Commenting on the US aid levels, meanwhile, Jeffrey Sachs of Harvard University writes in the Washington Post (p. A23) that this country is now so rich, and has so many rich partners in Europe and Asia, that we [the United States] wouldn't have to do much, relative to our income, to accomplish an enormous amount of good. The Marshall Plan cost the United States more than 2 percent of GNP for several years. Now we don't even provide one-twentieth of that. If the United States raised its aid budget this year from less than one-tenth of 1 percent of GNP to two-tenths, we'd have an extra $10 billion to devote to disease control, primary education, clean water and other vital needs of impoverished places with strategic significance. That $10 billion extra would quickly leverage at least $20 billion more from the Europeans and Japanese. Only then would we start having an adequate strategy for fighting terrorism at its roots, says Sachs.

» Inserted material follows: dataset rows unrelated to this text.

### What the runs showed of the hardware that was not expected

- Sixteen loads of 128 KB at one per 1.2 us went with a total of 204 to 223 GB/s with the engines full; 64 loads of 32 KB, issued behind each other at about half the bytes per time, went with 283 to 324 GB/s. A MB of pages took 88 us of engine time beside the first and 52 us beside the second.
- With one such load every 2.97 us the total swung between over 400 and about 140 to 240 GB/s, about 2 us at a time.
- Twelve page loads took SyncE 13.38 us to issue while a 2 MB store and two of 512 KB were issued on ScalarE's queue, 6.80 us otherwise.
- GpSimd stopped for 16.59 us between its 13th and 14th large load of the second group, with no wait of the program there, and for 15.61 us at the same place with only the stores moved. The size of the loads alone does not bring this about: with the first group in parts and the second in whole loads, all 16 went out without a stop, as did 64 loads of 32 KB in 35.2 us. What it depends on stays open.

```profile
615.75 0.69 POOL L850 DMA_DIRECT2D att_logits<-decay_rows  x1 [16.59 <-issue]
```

Of the 183 nations represented at the World Bank meeting in Ottawa on Sunday, all but one expressed support for a substantial increase in aid to developing countries, writes Washington Post columnist Courtland Milloy (p. B3). That one was the US.
At the World Bank meeting in Ottawa, Britain's Brown proposed a $50 billion increase in aid provided annually to developing countries in an effort to reach a U.N. goal of halving global poverty by 2015. The proposal was aimed at feeding the hungry, reducing infant mortality and ensuring that children learn to read. The amount suggested is less than the world coughed up virtually overnight for the war in Afghanistan.
Half of the world's population lives on less than $2 a day, while the richest 20 percent consumes more than 80 percent of the world's resources, according to United Nations Development Program statistics. We [the United States] profess to care about this inequity, says Milloy. But when it comes to putting our money where our mouth is, we say, "Go fly a kite."